ドーデムは目を瞑り、暫し顎の方に流れた毛先を指先で弄っていたが、やがてゆっくりと言った。
「そのテストに魔杖オムグロンデュを用いるとして、例の杖は今先代騎士長ロディ殿の墓に埋められている。取り出すには、彼の墓を掘り返さねばなりませんが」
「承知している」
「故人とはいえ、名誉ある匍匐獅子に対してあまりに傍若無人な振舞いだとはお思いにならぬか?」
「それも承知の上だ、ヤーツ殿」
リクトは、揺さぶりを掛けるようなドーデムの言葉に屈する事なく、声の調子を変えずにきっぱりと言った。
「特にあなたには、容認し難い事でしょう。ファタリテの未来を託されたあなたにとって、ロディ殿は第二の父親も同然の存在であった。
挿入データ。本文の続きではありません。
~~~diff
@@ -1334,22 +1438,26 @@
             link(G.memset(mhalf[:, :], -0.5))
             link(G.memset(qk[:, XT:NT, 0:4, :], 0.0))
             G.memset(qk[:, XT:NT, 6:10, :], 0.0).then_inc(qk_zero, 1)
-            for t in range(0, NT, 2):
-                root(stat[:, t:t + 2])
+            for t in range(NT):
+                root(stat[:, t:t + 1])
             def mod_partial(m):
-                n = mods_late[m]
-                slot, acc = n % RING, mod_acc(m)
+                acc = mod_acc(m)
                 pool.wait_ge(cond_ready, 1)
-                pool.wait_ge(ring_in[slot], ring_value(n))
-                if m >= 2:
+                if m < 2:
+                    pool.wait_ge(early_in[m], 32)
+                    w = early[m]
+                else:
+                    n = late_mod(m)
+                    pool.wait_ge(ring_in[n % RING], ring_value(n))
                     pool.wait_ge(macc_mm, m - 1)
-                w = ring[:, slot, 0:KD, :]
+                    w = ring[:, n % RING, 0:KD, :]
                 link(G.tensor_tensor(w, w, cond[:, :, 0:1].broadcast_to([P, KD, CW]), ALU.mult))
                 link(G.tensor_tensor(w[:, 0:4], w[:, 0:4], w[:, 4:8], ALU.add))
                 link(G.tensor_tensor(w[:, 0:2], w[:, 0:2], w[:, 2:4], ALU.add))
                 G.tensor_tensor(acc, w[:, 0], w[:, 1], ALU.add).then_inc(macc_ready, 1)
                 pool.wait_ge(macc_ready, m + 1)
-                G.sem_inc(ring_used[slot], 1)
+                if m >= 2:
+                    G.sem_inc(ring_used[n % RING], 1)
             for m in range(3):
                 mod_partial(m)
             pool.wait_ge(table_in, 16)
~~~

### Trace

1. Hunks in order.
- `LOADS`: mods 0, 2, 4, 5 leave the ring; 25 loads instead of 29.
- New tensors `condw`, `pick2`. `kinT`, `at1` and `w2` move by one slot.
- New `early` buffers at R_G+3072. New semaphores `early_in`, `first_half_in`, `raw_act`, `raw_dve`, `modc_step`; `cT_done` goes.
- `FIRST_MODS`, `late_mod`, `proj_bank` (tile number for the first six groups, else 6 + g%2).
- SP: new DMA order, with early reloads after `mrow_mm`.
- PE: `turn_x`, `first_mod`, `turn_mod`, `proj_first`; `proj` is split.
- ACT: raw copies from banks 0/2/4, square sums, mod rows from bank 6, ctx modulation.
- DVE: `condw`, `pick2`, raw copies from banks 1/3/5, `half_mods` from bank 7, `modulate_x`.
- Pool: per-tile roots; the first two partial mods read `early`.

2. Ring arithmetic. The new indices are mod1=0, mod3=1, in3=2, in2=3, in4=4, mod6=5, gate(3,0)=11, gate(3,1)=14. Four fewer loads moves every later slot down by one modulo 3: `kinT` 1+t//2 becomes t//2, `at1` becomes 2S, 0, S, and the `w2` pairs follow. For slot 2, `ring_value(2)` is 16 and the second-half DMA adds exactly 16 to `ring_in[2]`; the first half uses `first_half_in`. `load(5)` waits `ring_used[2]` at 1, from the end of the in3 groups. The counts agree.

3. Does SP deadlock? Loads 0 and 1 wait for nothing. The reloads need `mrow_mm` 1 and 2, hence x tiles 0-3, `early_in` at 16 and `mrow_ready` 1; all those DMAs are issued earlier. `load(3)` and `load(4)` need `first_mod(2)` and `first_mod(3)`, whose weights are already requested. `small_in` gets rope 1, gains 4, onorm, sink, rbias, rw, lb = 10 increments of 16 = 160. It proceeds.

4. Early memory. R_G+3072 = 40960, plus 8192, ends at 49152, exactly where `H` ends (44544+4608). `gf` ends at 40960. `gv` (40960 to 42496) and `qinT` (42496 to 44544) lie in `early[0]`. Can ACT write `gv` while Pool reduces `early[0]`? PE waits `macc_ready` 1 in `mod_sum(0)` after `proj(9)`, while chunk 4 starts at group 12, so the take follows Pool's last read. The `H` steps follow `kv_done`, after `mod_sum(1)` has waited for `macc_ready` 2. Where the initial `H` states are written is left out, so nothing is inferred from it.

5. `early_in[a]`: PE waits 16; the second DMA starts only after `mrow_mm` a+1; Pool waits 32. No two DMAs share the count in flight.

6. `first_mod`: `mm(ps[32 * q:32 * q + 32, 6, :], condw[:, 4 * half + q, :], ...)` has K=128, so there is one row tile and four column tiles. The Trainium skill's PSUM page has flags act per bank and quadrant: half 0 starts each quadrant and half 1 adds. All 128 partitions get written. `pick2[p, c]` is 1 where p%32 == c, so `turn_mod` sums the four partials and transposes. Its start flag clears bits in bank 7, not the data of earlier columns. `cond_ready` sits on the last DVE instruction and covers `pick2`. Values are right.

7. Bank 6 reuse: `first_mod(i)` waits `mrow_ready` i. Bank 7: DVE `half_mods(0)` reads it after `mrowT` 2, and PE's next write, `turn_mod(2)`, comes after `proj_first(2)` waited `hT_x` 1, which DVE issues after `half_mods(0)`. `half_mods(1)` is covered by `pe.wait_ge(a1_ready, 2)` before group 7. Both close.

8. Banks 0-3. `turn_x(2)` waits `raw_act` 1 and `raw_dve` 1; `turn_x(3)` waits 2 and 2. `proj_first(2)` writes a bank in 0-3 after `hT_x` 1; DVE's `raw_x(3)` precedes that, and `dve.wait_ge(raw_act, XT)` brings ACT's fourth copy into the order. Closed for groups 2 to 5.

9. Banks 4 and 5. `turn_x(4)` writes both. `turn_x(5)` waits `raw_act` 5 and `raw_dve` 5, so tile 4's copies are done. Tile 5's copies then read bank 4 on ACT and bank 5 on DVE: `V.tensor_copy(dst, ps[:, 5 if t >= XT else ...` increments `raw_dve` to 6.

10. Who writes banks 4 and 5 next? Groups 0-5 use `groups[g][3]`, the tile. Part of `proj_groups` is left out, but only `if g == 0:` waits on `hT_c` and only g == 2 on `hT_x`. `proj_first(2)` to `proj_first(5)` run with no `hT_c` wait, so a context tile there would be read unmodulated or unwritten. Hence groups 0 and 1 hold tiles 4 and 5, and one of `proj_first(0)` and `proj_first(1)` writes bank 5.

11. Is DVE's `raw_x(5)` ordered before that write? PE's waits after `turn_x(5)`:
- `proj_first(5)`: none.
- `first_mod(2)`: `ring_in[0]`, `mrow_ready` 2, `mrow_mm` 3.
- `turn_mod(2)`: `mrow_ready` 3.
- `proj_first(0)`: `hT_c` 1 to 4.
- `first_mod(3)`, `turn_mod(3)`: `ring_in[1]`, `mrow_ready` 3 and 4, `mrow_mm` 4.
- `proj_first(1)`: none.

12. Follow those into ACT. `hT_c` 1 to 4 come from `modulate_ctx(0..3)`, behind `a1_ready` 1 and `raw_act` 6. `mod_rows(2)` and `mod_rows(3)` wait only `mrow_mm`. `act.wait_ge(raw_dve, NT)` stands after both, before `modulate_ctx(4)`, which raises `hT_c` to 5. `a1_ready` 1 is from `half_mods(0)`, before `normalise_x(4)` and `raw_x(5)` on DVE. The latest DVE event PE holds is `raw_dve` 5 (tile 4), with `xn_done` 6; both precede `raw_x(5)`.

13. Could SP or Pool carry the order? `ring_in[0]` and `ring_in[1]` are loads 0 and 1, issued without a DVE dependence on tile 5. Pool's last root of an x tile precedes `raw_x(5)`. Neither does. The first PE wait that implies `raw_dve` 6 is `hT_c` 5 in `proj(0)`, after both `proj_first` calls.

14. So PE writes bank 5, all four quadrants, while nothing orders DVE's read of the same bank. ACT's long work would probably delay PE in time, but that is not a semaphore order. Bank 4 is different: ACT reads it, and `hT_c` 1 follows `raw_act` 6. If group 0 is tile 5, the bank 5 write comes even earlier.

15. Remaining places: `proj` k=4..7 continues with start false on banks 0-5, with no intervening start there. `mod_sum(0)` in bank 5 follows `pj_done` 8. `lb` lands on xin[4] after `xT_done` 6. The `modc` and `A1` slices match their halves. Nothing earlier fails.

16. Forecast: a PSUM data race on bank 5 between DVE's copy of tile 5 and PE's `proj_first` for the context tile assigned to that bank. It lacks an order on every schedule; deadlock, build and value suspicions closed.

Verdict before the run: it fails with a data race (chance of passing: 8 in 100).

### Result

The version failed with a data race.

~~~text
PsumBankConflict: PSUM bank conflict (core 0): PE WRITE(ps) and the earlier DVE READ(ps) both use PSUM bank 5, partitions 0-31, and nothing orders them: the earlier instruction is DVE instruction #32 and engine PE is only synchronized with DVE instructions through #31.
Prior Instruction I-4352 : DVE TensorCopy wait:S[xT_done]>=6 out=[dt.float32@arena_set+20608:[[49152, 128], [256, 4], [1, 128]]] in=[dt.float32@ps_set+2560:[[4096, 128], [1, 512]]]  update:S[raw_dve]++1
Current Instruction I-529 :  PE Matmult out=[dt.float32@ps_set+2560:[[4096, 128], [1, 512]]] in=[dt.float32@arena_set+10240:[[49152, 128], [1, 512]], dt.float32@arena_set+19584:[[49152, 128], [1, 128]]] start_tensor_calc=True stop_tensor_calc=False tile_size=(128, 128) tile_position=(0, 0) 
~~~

私も、今後の為とはいえ誰かが無断で父の墓を暴いたら、決していい気はしない」
だが、と彼は言い募った。
「その上で、敢えて私はあなたに頼みたい。ドーデム・E・ヤーツ──エルヴァーグの名を冠し、匍匐獅子の名誉を継承する者に。世界の秩序を守護する五大騎士団の一つ、ファタリテの長として、同じくフォルトゥナの長である私が秩序の遂行の為に行わんとする蛮行を許して頂けないか?」
「………」
ドーデムは、また暫し沈黙した。指を組み、熟考するように長く唸る。
ライガも、エッガもペネロープも、無言で彼の言葉を待った。リクトの拳が、太腿の横でぐっと握り締められる。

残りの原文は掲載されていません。